One reason this is all important is that people often treat research problems as fatal problems, because, identifying a genuine problem, they think they are done, whereas their problem may not be fatal at all. A great many things that pass for refutations are not real refutations; they are just extremely difficult research problems, research problems in which people are getting bogged down, and proposed solutions keep failing. This is serious, certainly, but hardly refutation; there are lots of things that could be happening. It could be that a false assumption is being made that, when rejected, will open up the way to the solution. It could also be (and this happens very often in the history of philosophy) that people just lack the infrastructure to do the research properly. If a school is small, it may not have enough people working on any given problem to have more than very sporadic progress. Some problems require specific kinds of data, which may be difficult for people working on the problem to get. Some entirely soluble problems just require so much work given the resources at hand that the time required to solve them would be extraordinary. And so forth. These infrastructural pseudo-refutations are quite common: people claim that advocates of such-and-such position are unable to solve problem X, and then pass on, not stopping long enough to check whether any appearance of this might just be because they need more time, or because they don't have enough people of the right background working on it. That is, it may in reality have nothing to do with the position itself. The interaction problem for Cartesian dualism has all the marks of being a non-fatal research problem, for instance: there was never any positive reason to think that, given extensive enough research, Cartesians might not be able to give excellent answers to it, at least as excellent as anyone can give concerning any other kind of interaction.

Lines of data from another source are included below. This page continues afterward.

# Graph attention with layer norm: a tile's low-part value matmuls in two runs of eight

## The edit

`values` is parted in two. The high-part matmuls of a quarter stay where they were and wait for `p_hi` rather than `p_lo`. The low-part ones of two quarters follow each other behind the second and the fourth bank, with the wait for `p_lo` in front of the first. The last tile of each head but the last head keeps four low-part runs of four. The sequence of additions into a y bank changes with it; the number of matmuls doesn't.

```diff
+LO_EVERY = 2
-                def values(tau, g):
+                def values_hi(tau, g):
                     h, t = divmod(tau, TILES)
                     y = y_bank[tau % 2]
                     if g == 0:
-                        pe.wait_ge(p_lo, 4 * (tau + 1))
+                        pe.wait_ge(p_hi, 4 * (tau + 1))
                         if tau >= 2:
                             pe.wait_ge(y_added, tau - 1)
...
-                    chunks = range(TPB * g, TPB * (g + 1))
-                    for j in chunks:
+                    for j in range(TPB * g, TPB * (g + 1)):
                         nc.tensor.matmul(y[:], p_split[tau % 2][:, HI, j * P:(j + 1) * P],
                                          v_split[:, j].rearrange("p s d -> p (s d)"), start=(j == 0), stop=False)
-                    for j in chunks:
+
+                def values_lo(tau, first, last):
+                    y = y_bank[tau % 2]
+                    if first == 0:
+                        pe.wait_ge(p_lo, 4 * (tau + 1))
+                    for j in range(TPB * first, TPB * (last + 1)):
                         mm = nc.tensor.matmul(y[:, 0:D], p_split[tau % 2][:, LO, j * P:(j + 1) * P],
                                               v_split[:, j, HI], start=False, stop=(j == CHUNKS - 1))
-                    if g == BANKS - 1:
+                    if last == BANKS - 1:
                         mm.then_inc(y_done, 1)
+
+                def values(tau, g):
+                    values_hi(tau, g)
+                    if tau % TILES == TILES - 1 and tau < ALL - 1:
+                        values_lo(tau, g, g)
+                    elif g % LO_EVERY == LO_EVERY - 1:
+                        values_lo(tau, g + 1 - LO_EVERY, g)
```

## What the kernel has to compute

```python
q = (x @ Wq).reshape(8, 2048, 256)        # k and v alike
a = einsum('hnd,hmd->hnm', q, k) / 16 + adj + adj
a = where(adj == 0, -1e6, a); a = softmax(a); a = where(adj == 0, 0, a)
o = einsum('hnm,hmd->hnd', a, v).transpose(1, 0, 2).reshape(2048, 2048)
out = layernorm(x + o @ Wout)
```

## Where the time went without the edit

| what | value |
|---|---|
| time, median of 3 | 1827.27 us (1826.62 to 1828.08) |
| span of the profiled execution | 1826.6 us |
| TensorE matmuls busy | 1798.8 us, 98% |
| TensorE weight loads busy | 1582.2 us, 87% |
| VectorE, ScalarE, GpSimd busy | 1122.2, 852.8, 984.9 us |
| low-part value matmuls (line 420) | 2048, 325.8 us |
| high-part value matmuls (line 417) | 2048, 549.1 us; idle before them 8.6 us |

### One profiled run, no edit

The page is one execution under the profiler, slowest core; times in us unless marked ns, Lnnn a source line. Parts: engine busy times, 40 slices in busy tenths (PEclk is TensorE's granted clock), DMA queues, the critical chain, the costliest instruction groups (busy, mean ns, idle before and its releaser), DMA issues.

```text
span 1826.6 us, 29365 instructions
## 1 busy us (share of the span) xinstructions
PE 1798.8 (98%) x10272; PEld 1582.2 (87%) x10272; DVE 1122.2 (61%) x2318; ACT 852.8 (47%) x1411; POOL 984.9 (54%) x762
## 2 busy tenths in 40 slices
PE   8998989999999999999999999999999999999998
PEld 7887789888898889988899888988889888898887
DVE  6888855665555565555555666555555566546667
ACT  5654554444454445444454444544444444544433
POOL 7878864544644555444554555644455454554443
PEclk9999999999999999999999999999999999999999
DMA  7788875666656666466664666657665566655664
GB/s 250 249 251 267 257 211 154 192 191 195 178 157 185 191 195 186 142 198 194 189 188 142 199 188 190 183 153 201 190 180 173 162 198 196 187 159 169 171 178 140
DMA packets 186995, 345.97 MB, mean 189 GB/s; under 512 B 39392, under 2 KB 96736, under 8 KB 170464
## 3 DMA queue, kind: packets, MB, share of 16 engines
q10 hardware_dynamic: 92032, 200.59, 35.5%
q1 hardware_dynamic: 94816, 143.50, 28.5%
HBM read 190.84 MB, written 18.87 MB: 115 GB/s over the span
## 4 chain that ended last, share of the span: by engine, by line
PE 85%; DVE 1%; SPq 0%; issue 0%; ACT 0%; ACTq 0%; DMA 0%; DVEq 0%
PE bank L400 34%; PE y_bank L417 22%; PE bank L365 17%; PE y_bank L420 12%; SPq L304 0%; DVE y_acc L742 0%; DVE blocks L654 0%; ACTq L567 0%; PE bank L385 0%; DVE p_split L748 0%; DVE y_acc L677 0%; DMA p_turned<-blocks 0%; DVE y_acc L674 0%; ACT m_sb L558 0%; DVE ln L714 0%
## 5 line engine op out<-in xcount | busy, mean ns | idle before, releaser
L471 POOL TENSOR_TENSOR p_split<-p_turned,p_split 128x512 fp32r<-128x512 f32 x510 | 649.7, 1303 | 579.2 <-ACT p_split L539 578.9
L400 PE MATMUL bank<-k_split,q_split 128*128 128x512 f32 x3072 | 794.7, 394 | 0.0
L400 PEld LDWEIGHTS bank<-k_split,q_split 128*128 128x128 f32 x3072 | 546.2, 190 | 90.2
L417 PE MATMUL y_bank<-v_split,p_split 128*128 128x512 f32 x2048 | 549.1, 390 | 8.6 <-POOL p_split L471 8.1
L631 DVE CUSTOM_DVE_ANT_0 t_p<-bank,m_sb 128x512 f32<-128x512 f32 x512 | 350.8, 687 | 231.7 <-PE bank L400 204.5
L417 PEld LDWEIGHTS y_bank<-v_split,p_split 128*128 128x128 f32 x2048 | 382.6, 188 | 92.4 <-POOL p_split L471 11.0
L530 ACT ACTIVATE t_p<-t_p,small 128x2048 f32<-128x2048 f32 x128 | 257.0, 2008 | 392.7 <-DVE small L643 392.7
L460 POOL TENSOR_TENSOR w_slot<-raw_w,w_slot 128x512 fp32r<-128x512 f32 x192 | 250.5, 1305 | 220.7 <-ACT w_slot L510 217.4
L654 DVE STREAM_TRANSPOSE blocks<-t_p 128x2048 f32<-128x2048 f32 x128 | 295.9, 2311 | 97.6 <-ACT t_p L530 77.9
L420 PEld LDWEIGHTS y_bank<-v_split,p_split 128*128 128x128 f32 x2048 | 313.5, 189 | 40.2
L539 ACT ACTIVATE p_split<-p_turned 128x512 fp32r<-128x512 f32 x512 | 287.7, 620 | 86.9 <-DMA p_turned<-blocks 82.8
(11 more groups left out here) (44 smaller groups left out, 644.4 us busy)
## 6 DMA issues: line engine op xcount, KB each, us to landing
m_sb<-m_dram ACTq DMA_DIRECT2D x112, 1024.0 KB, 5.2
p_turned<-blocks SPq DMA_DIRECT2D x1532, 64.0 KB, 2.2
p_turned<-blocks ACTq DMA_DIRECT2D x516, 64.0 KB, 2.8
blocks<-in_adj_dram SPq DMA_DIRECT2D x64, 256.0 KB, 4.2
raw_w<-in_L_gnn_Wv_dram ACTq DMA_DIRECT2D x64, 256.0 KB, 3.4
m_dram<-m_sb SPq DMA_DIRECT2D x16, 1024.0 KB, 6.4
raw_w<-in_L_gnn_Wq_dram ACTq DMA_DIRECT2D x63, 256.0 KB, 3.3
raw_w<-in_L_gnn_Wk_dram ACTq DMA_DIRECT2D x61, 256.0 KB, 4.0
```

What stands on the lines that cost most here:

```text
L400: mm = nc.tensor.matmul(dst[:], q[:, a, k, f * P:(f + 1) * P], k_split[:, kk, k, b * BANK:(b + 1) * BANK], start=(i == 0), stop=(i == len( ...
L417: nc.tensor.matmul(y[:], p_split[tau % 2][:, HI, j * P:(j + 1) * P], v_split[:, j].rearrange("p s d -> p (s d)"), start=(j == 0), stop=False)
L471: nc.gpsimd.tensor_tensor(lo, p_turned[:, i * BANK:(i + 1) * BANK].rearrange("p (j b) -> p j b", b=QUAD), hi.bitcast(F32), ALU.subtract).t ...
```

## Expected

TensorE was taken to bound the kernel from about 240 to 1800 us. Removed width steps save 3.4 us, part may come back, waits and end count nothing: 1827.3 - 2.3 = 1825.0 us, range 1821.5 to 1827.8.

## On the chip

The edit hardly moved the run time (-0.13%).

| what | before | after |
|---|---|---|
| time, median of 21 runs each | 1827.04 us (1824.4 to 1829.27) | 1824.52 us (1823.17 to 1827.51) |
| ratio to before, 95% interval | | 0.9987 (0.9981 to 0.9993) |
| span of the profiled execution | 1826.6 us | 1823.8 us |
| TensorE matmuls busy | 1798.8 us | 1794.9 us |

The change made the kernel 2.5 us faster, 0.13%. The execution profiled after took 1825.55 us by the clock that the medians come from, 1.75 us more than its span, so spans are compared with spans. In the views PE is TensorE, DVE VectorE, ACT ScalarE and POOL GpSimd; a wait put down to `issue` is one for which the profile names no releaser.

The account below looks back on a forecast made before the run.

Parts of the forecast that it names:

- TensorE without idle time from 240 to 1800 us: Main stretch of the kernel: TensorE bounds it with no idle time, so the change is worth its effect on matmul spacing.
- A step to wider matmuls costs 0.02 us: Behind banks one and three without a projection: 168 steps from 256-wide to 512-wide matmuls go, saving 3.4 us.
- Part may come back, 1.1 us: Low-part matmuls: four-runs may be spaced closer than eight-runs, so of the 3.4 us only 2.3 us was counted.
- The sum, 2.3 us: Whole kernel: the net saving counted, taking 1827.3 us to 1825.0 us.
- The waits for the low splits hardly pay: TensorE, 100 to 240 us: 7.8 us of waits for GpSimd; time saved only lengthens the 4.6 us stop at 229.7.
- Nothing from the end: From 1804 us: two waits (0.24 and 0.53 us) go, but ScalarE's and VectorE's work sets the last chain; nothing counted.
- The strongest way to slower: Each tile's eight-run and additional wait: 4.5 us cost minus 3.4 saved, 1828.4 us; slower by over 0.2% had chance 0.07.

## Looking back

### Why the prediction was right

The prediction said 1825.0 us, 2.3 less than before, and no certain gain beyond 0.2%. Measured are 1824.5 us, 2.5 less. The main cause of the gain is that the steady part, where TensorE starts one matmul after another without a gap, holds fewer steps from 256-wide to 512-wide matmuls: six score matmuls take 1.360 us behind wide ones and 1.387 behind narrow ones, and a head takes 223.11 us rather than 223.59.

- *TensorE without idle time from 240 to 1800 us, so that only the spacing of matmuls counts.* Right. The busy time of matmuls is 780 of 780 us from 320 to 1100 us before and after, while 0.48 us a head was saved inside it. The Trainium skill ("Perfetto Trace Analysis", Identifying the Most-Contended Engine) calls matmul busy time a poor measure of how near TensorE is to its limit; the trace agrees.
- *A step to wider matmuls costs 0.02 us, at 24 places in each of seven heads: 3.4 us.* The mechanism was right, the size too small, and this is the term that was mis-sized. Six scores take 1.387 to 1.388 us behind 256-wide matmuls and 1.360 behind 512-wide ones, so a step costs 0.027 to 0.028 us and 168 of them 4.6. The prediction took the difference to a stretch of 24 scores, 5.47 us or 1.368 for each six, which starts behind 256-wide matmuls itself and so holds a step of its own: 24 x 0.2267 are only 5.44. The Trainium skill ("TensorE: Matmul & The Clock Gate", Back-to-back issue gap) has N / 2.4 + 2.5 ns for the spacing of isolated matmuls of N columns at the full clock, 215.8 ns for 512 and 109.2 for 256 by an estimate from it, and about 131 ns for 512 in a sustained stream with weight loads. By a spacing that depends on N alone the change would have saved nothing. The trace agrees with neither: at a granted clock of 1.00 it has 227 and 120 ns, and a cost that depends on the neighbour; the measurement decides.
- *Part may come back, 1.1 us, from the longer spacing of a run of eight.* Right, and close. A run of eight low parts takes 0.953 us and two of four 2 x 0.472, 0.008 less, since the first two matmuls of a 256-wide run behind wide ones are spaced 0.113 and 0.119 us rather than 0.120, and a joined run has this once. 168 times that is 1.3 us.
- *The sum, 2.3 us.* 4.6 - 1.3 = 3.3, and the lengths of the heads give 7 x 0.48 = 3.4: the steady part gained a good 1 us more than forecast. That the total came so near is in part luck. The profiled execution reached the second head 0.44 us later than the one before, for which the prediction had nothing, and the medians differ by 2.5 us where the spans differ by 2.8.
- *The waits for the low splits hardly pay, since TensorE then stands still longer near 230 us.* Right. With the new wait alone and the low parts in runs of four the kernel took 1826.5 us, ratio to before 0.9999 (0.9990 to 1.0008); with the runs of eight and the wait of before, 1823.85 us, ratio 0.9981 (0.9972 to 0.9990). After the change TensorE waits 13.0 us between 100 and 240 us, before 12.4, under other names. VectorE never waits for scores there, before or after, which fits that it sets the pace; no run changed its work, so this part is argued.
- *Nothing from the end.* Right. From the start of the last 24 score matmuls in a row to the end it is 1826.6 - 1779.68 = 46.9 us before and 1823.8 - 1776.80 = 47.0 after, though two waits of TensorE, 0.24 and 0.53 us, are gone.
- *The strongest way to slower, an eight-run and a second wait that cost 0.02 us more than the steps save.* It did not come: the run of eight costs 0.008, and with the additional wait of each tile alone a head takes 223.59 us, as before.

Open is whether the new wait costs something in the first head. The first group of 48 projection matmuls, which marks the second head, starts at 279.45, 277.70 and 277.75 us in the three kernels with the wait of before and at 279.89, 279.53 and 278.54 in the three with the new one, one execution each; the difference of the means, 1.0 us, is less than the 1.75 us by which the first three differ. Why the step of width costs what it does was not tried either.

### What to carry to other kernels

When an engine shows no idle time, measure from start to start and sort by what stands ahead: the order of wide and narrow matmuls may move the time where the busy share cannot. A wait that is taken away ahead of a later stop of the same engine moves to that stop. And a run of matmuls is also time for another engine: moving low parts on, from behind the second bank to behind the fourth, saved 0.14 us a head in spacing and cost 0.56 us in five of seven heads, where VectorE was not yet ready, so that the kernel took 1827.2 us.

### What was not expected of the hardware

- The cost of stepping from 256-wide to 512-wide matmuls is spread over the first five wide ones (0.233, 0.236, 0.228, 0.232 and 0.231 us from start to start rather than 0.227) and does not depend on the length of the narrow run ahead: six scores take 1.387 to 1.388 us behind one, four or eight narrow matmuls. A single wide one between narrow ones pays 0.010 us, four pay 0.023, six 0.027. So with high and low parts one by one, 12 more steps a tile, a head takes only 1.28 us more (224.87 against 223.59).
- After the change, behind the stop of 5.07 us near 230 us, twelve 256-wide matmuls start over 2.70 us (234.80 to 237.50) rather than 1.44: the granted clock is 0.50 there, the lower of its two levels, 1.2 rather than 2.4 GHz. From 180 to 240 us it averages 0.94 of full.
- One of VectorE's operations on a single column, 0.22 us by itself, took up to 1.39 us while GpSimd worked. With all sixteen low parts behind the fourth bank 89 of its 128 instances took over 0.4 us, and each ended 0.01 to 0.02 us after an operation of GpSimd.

Likewise, it's one thing to pose a problem and give reasons why you think it can't be solved, but demanding that people develop a flawless solution to a new problem on the spot is irrational. Very baffling research problems are not the same as fatal discovery problems; we need additional positive reasons to think that a problem is the latter.
But, of course, even fatal problems are not the end of the road. Hume notes in one of his essays that one of the remarkable features of human thought is that we can build even on our errors in the pursuit of truth, and this is certainly right. A particular position or theory might have a fatal problem, something that it simply cannot solve with its own resources or any resources that could be consistently added to it, and still be valuable for inquiry. It might serve as a stepping stone to some better position, analogous but importantly different, that is not subject to the same problem. Indeed, coming to understand why the first position won't work may be the essential element in coming to understand why the second will. Thus the fact that a theory, position, or argument has a fatal problem does not mean that it should be despised as worthless; fatal problems too are only beginnings of further inquiry. Perhaps this should have been added as my third point above.